[[ Given information open ]]

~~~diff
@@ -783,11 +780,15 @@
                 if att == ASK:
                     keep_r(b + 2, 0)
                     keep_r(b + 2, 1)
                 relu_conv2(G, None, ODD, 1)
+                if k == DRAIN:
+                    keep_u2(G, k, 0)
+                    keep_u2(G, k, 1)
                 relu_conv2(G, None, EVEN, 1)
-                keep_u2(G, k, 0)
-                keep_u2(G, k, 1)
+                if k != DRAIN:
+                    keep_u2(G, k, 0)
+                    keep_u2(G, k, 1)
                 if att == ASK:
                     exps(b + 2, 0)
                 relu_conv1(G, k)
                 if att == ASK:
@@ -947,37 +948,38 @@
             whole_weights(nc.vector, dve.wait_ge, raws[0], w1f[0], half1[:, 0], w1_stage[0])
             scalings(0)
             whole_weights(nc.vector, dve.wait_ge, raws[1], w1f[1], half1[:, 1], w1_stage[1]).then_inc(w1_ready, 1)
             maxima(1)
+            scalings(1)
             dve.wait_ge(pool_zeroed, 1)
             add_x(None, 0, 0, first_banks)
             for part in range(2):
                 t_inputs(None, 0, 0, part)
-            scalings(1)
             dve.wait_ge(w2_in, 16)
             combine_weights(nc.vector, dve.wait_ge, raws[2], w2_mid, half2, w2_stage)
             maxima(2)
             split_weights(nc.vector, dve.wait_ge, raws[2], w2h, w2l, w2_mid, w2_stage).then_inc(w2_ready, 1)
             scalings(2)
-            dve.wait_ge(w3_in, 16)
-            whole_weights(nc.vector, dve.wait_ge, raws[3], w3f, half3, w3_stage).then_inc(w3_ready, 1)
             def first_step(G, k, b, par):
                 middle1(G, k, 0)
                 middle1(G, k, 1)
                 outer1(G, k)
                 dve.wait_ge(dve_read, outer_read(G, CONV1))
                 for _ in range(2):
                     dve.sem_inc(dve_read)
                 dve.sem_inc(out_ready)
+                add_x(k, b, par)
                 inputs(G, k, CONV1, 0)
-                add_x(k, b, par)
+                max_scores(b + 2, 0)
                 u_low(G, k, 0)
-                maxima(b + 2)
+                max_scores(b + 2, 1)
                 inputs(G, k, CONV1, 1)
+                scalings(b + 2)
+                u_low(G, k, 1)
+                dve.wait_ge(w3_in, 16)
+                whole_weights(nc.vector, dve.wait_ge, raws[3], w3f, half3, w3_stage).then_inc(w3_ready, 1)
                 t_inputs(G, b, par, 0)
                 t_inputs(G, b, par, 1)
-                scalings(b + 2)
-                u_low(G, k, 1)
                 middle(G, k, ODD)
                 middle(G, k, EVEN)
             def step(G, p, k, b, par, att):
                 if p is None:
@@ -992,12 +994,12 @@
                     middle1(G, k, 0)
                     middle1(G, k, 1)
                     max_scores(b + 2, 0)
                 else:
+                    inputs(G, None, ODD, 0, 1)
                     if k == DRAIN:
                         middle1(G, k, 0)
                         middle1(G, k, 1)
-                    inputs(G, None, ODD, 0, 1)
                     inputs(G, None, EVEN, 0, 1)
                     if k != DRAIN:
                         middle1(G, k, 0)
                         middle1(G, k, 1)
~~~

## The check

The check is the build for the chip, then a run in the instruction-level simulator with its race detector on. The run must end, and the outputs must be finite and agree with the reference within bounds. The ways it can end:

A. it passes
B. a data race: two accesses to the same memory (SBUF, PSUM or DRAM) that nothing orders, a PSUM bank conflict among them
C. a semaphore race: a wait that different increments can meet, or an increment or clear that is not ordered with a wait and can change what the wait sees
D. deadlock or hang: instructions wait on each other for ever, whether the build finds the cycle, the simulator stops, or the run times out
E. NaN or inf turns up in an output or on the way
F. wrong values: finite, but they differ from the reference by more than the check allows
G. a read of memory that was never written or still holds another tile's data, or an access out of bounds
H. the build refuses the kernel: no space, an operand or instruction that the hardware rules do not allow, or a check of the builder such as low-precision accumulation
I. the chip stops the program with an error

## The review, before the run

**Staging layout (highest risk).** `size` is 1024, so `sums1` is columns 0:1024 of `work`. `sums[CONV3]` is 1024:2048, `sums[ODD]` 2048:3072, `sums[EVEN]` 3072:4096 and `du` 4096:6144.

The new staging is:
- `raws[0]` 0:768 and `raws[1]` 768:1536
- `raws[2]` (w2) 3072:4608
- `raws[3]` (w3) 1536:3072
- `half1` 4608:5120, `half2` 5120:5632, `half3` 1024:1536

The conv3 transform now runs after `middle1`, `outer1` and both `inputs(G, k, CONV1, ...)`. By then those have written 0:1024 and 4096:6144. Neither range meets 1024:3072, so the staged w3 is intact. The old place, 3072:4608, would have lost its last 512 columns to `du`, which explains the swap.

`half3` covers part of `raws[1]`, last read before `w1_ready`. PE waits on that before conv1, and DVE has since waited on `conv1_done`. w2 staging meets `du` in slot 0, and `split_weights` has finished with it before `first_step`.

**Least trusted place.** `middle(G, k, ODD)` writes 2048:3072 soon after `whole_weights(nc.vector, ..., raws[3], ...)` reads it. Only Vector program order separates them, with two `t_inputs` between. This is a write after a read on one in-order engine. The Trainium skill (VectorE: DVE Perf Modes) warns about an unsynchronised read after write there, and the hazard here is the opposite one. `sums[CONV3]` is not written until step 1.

[[ Given information closed ]]

### [What to work on]
Copy every record exactly, leaving each line intact.

### [Result of the exercise]
~~~diff
@@ -783,11 +780,15 @@
                 if att == ASK:
                     keep_r(b + 2, 0)
                     keep_r(b + 2, 1)
                 relu_conv2(G, None, ODD, 1)
+                if k == DRAIN:
+                    keep_u2(G, k, 0)
+                    keep_u2(G, k, 1)
                 relu_conv2(G, None, EVEN, 1)
-                keep_u2(G, k, 0)
-                keep_u2(G, k, 1)
+                if k != DRAIN:
+                    keep_u2(G, k, 0)
+                    keep_u2(G, k, 1)
                 if att == ASK:
                     exps(b + 2, 0)
                 relu_conv1(G, k)
                 if att == ASK:
@@ -947,37 +948,38 @@
             whole_weights(nc.vector, dve.wait_ge, raws[0], w1f[0], half1[:, 0], w1_stage[0])
             scalings(0)
             whole_weights(nc.vector, dve.wait_ge, raws[1], w1f[1], half1[:, 1], w1_stage[1]).then_inc(w1_ready, 1)
             maxima(1)
+            scalings(1)
             dve.wait_ge(pool_zeroed, 1)
             add_x(None, 0, 0, first_banks)
             for part in range(2):
                 t_inputs(None, 0, 0, part)
-            scalings(1)
             dve.wait_ge(w2_in, 16)
             combine_weights(nc.vector, dve.wait_ge, raws[2], w2_mid, half2, w2_stage)
             maxima(2)
             split_weights(nc.vector, dve.wait_ge, raws[2], w2h, w2l, w2_mid, w2_stage).then_inc(w2_ready, 1)
             scalings(2)
-            dve.wait_ge(w3_in, 16)
-            whole_weights(nc.vector, dve.wait_ge, raws[3], w3f, half3, w3_stage).then_inc(w3_ready, 1)
             def first_step(G, k, b, par):
                 middle1(G, k, 0)
                 middle1(G, k, 1)
                 outer1(G, k)
                 dve.wait_ge(dve_read, outer_read(G, CONV1))
                 for _ in range(2):
                     dve.sem_inc(dve_read)
                 dve.sem_inc(out_ready)
+                add_x(k, b, par)
                 inputs(G, k, CONV1, 0)
-                add_x(k, b, par)
+                max_scores(b + 2, 0)
                 u_low(G, k, 0)
-                maxima(b + 2)
+                max_scores(b + 2, 1)
                 inputs(G, k, CONV1, 1)
+                scalings(b + 2)
+                u_low(G, k, 1)
+                dve.wait_ge(w3_in, 16)
+                whole_weights(nc.vector, dve.wait_ge, raws[3], w3f, half3, w3_stage).then_inc(w3_ready, 1)
                 t_inputs(G, b, par, 0)
                 t_inputs(G, b, par, 1)
-                scalings(b + 2)
-                u_low(G, k, 1)
                 middle(G, k, ODD)
                 middle(G, k, EVEN)
             def step(G, p, k, b, par, att):
                 if p is None:
@@ -992,12 +994,12 @@
                     middle1(G, k, 0)
                     middle1(G, k, 1)
                     max_scores(b + 2, 0)
                 else:
+                    inputs(G, None, ODD, 0, 1)
                     if k == DRAIN:
                         middle1(G, k, 0)
                         middle1(G, k, 1)
-                    inputs(G, None, ODD, 0, 1)
                     inputs(G, None, EVEN, 0, 1)
                     if k != DRAIN:
                         middle1(G, k, 0)
                         middle1(G, k, 1)
~~~

## The check

The check is the build for the chip, then a run in the instruction-level simulator with its race detector on. The run must end, and the outputs must be finite and agree with the reference within bounds. The ways it can end:

A. it passes
B. a data race: two accesses to the same memory (SBUF, PSUM or DRAM) that nothing orders, a PSUM bank conflict among them
C. a semaphore race: a wait that different increments can meet, or an increment or clear that is not ordered with a wait and can change what the wait sees
D. deadlock or hang: instructions wait on each other for ever, whether the build finds the cycle, the simulator stops, or the run times out
E. NaN or inf turns up in an output or on the way
F. wrong values: finite, but they differ from the reference by more than the check allows
G. a read of memory that was never written or still holds another tile's data, or an access out of bounds
H. the build refuses the kernel: no space, an operand or instruction that the hardware rules do not allow, or a check of the builder such as low-precision accumulation
I. the chip stops the program with an error

## The review, before the run

**Staging layout (highest risk).** `size` is 1024, so `sums1` is columns 0:1024 of `work`. `sums[CONV3]` is 1024:2048, `sums[ODD]` 2048:3072, `sums[EVEN]` 3072:4096 and `du` 4096:6144.

The new staging is:
- `raws[0]` 0:768 and `raws[1]` 768:1536
- `raws[2]` (w2) 3072:4608
- `raws[3]` (w3) 1536:3072
- `half1` 4608:5120, `half2` 5120:5632, `half3` 1024:1536

The conv3 transform now runs after `middle1`, `outer1` and both `inputs(G, k, CONV1, ...)`. By then those have written 0:1024 and 4096:6144. Neither range meets 1024:3072, so the staged w3 is intact. The old place, 3072:4608, would have lost its last 512 columns to `du`, which explains the swap.

`half3` covers part of `raws[1]`, last read before `w1_ready`. PE waits on that before conv1, and DVE has since waited on `conv1_done`. w2 staging meets `du` in slot 0, and `split_weights` has finished with it before `first_step`.

**Least trusted place.** `middle(G, k, ODD)` writes 2048:3072 soon after `whole_weights(nc.vector, ..., raws[3], ...)` reads it. Only Vector program order separates them, with two `t_inputs` between. This is a write after a read on one in-order engine. The Trainium skill (VectorE: DVE Perf Modes) warns about an unsynchronised read after write there, and the hazard here is the opposite one. `sums[CONV3]` is not written until step 1.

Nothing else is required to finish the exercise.